Directions:
Each of the lines below must be written out exactly as shown.

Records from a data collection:
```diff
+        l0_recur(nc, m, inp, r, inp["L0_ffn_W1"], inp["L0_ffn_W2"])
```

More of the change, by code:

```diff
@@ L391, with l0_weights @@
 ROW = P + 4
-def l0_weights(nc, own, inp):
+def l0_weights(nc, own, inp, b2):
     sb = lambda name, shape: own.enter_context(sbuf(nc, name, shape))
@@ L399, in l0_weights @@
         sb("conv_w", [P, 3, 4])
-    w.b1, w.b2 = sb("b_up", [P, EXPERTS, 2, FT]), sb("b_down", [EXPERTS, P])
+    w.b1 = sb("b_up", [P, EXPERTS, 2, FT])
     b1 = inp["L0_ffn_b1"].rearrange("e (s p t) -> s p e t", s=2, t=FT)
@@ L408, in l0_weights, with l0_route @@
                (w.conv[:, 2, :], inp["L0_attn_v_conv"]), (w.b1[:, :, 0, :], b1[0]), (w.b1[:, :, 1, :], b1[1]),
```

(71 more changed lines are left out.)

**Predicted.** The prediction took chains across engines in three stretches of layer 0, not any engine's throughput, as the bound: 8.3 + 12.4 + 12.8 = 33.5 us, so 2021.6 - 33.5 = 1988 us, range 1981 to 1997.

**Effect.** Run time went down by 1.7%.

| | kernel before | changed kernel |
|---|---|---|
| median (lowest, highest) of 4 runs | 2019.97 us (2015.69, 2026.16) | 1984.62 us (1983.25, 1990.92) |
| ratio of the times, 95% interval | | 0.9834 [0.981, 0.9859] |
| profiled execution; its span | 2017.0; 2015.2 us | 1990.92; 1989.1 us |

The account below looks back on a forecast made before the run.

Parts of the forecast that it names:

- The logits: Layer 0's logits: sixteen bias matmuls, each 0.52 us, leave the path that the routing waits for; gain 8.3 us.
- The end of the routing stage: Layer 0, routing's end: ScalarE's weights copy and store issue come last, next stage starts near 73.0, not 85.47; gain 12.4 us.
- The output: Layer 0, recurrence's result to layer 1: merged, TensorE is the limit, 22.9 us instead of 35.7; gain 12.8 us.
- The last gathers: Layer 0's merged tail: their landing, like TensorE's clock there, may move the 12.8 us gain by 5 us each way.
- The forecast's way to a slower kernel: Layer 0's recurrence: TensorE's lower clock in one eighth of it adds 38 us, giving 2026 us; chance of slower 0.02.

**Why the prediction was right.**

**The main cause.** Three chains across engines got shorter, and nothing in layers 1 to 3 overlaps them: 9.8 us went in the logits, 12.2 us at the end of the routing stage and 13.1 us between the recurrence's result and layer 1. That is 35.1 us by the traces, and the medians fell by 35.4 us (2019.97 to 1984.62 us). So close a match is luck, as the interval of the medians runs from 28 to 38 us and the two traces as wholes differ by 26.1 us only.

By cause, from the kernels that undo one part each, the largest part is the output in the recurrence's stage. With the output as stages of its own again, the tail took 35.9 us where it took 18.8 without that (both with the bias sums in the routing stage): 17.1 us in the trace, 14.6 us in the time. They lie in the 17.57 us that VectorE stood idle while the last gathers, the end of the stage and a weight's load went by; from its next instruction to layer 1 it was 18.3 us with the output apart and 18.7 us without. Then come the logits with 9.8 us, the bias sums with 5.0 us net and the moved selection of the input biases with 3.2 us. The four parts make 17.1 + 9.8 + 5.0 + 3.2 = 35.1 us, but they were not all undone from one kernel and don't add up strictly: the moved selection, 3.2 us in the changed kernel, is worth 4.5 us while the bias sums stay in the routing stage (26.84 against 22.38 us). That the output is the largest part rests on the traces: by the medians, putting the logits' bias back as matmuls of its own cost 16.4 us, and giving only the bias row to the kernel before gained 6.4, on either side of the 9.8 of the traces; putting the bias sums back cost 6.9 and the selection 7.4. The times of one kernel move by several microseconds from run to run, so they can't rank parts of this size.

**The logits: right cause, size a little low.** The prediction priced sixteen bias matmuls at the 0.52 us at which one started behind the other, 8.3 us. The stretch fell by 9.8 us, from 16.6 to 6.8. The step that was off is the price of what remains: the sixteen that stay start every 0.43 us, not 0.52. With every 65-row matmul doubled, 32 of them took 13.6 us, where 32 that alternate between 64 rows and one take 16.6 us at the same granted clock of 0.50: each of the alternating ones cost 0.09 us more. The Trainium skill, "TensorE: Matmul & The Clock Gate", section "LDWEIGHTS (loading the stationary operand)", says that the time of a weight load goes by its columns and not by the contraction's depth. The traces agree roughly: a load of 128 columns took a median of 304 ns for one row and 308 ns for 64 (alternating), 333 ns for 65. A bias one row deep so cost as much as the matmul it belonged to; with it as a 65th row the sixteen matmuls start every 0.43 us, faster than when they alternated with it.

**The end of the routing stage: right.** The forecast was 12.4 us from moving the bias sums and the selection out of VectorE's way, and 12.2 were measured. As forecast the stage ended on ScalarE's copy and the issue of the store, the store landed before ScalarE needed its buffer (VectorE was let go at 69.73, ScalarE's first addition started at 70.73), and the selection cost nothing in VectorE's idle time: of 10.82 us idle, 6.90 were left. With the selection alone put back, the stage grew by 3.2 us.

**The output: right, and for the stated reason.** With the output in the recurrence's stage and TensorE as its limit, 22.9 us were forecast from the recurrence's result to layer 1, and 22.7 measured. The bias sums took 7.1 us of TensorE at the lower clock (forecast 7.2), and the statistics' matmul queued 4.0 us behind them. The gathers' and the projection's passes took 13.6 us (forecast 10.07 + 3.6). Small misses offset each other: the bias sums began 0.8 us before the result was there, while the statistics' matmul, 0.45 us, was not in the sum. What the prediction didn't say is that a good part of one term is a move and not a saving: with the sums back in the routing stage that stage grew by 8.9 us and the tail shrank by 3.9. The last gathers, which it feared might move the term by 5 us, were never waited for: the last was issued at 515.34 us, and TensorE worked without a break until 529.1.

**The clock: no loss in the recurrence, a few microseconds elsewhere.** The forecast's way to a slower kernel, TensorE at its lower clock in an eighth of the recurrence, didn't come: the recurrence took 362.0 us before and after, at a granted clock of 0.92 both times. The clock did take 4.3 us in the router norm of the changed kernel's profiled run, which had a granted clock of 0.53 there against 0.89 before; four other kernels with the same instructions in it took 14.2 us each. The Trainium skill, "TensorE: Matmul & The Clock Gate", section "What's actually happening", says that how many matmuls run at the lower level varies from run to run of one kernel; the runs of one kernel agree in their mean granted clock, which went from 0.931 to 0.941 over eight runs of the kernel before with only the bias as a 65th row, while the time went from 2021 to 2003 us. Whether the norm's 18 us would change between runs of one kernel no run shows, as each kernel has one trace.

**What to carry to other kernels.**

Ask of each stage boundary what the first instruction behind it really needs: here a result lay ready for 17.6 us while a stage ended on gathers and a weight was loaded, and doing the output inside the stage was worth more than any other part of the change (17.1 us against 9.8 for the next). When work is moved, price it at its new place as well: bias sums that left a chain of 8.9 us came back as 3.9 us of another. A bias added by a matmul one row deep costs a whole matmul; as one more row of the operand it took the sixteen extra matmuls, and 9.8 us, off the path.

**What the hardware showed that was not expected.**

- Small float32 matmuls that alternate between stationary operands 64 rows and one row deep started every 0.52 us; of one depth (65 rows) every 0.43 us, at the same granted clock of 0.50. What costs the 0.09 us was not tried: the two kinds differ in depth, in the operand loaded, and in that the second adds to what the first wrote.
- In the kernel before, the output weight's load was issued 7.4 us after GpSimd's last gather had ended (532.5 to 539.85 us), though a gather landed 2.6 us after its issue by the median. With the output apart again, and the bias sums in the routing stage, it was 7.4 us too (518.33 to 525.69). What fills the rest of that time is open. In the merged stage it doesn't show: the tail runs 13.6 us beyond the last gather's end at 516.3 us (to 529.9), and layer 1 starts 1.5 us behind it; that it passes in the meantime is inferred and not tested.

Reply:
```diff
+        l0_recur(nc, m, inp, r, inp["L0_ffn_W1"], inp["L0_ffn_W2"])
```

More of the change, by code:

```diff
@@ L391, with l0_weights @@
 ROW = P + 4
-def l0_weights(nc, own, inp):
+def l0_weights(nc, own, inp, b2):
     sb = lambda name, shape: own.enter_context(sbuf(nc, name, shape))
@@ L399, in l0_weights @@
         sb("conv_w", [P, 3, 4])
-    w.b1, w.b2 = sb("b_up", [P, EXPERTS, 2, FT]), sb("b_down", [EXPERTS, P])
+    w.b1 = sb("b_up", [P, EXPERTS, 2, FT])
     b1 = inp["L0_ffn_b1"].rearrange("e (s p t) -> s p e t", s=2, t=FT)
@@ L408, in l0_weights, with l0_route @@
                (w.conv[:, 2, :], inp["L0_attn_v_conv"]), (w.b1[:, :, 0, :], b1[0]), (w.b1[:, :, 1, :], b1[1]),
```

(71 more changed lines are left out.)

**Predicted.** The prediction took chains across engines in three stretches of layer 0, not any engine's throughput, as the bound: 8.3 + 12.4 + 12.8 = 33.5 us, so 2021.6 - 33.5 = 1988 us, range 1981 to 1997.

**Effect.** Run time went down by 1.7%.

| | kernel before | changed kernel |
|---|---|---|
| median (lowest, highest) of 4 runs | 2019.97 us (2015.69, 2026.16) | 1984.62 us (1983.25, 1990.92) |
| ratio of the times, 95% interval | | 0.9834 [0.981, 0.9859] |
| profiled execution; its span | 2017.0; 2015.2 us | 1990.92; 1989.1 us |

The account below looks back on a forecast made before the run.

Parts of the forecast that it names:

- The logits: Layer 0's logits: sixteen bias matmuls, each 0.52 us, leave the path that the routing waits for; gain 8.3 us.
- The end of the routing stage: Layer 0, routing's end: ScalarE's weights copy and store issue come last, next stage starts near 73.0, not 85.47; gain 12.4 us.
- The output: Layer 0, recurrence's result to layer 1: merged, TensorE is the limit, 22.9 us instead of 35.7; gain 12.8 us.
- The last gathers: Layer 0's merged tail: their landing, like TensorE's clock there, may move the 12.8 us gain by 5 us each way.
- The forecast's way to a slower kernel: Layer 0's recurrence: TensorE's lower clock in one eighth of it adds 38 us, giving 2026 us; chance of slower 0.02.

**Why the prediction was right.**

**The main cause.** Three chains across engines got shorter, and nothing in layers 1 to 3 overlaps them: 9.8 us went in the logits, 12.2 us at the end of the routing stage and 13.1 us between the recurrence's result and layer 1. That is 35.1 us by the traces, and the medians fell by 35.4 us (2019.97 to 1984.62 us). So close a match is luck, as the interval of the medians runs from 28 to 38 us and the two traces as wholes differ by 26.1 us only.

By cause, from the kernels that undo one part each, the largest part is the output in the recurrence's stage. With the output as stages of its own again, the tail took 35.9 us where it took 18.8 without that (both with the bias sums in the routing stage): 17.1 us in the trace, 14.6 us in the time. They lie in the 17.57 us that VectorE stood idle while the last gathers, the end of the stage and a weight's load went by; from its next instruction to layer 1 it was 18.3 us with the output apart and 18.7 us without. Then come the logits with 9.8 us, the bias sums with 5.0 us net and the moved selection of the input biases with 3.2 us. The four parts make 17.1 + 9.8 + 5.0 + 3.2 = 35.1 us, but they were not all undone from one kernel and don't add up strictly: the moved selection, 3.2 us in the changed kernel, is worth 4.5 us while the bias sums stay in the routing stage (26.84 against 22.38 us). That the output is the largest part rests on the traces: by the medians, putting the logits' bias back as matmuls of its own cost 16.4 us, and giving only the bias row to the kernel before gained 6.4, on either side of the 9.8 of the traces; putting the bias sums back cost 6.9 and the selection 7.4. The times of one kernel move by several microseconds from run to run, so they can't rank parts of this size.

**The logits: right cause, size a little low.** The prediction priced sixteen bias matmuls at the 0.52 us at which one started behind the other, 8.3 us. The stretch fell by 9.8 us, from 16.6 to 6.8. The step that was off is the price of what remains: the sixteen that stay start every 0.43 us, not 0.52. With every 65-row matmul doubled, 32 of them took 13.6 us, where 32 that alternate between 64 rows and one take 16.6 us at the same granted clock of 0.50: each of the alternating ones cost 0.09 us more. The Trainium skill, "TensorE: Matmul & The Clock Gate", section "LDWEIGHTS (loading the stationary operand)", says that the time of a weight load goes by its columns and not by the contraction's depth. The traces agree roughly: a load of 128 columns took a median of 304 ns for one row and 308 ns for 64 (alternating), 333 ns for 65. A bias one row deep so cost as much as the matmul it belonged to; with it as a 65th row the sixteen matmuls start every 0.43 us, faster than when they alternated with it.

**The end of the routing stage: right.** The forecast was 12.4 us from moving the bias sums and the selection out of VectorE's way, and 12.2 were measured. As forecast the stage ended on ScalarE's copy and the issue of the store, the store landed before ScalarE needed its buffer (VectorE was let go at 69.73, ScalarE's first addition started at 70.73), and the selection cost nothing in VectorE's idle time: of 10.82 us idle, 6.90 were left. With the selection alone put back, the stage grew by 3.2 us.

**The output: right, and for the stated reason.** With the output in the recurrence's stage and TensorE as its limit, 22.9 us were forecast from the recurrence's result to layer 1, and 22.7 measured. The bias sums took 7.1 us of TensorE at the lower clock (forecast 7.2), and the statistics' matmul queued 4.0 us behind them. The gathers' and the projection's passes took 13.6 us (forecast 10.07 + 3.6). Small misses offset each other: the bias sums began 0.8 us before the result was there, while the statistics' matmul, 0.45 us, was not in the sum. What the prediction didn't say is that a good part of one term is a move and not a saving: with the sums back in the routing stage that stage grew by 8.9 us and the tail shrank by 3.9. The last gathers, which it feared might move the term by 5 us, were never waited for: the last was issued at 515.34 us, and TensorE worked without a break until 529.1.

**The clock: no loss in the recurrence, a few microseconds elsewhere.** The forecast's way to a slower kernel, TensorE at its lower clock in an eighth of the recurrence, didn't come: the recurrence took 362.0 us before and after, at a granted clock of 0.92 both times. The clock did take 4.3 us in the router norm of the changed kernel's profiled run, which had a granted clock of 0.53 there against 0.89 before; four other kernels with the same instructions in it took 14.2 us each. The Trainium skill, "TensorE: Matmul & The Clock Gate", section "What's actually happening", says that how many matmuls run at the lower level varies from run to run of one kernel; the runs of one kernel agree in their mean granted clock, which went from 0.931 to 0.941 over eight runs of the kernel before with only the bias as a 65th row, while the time went from 2021 to 2003 us. Whether the norm's 18 us would change between runs of one kernel no run shows, as each kernel has one trace.

**What to carry to other kernels.**

Ask of each stage boundary what the first instruction behind it really needs: here a result lay ready for 17.6 us while a stage ended on gathers and a weight was loaded, and doing the output inside the stage was worth more than any other part of the change (17.1 us against 9.8 for the next). When work is moved, price it at its new place as well: bias sums that left a chain of 8.9 us came back as 3.9 us of another. A bias added by a matmul one row deep costs a whole matmul; as one more row of the operand it took the sixteen extra matmuls, and 9.8 us, off the path.

**What the hardware showed that was not expected.**

- Small float32 matmuls that alternate between stationary operands 64 rows and one row deep started every 0.52 us; of one depth (65 rows) every 0.43 us, at the same granted clock of 0.50. What costs the 0.09 us was not tried: the two kinds differ in depth, in the operand loaded, and in that the second adds to what the first wrote.
- In the kernel before, the output weight's load was issued 7.4 us after GpSimd's last gather had ended (532.5 to 539.85 us), though a gather landed 2.6 us after its issue by the median. With the output apart again, and the bias sums in the routing stage, it was 7.4 us too (518.33 to 525.69). What fills the rest of that time is open. In the merged stage it doesn't show: the tail runs 13.6 us beyond the last gather's end at 516.3 us (to 529.9), and layer 1 starts 1.5 us behind it; that it passes in the meantime is inferred and not tested.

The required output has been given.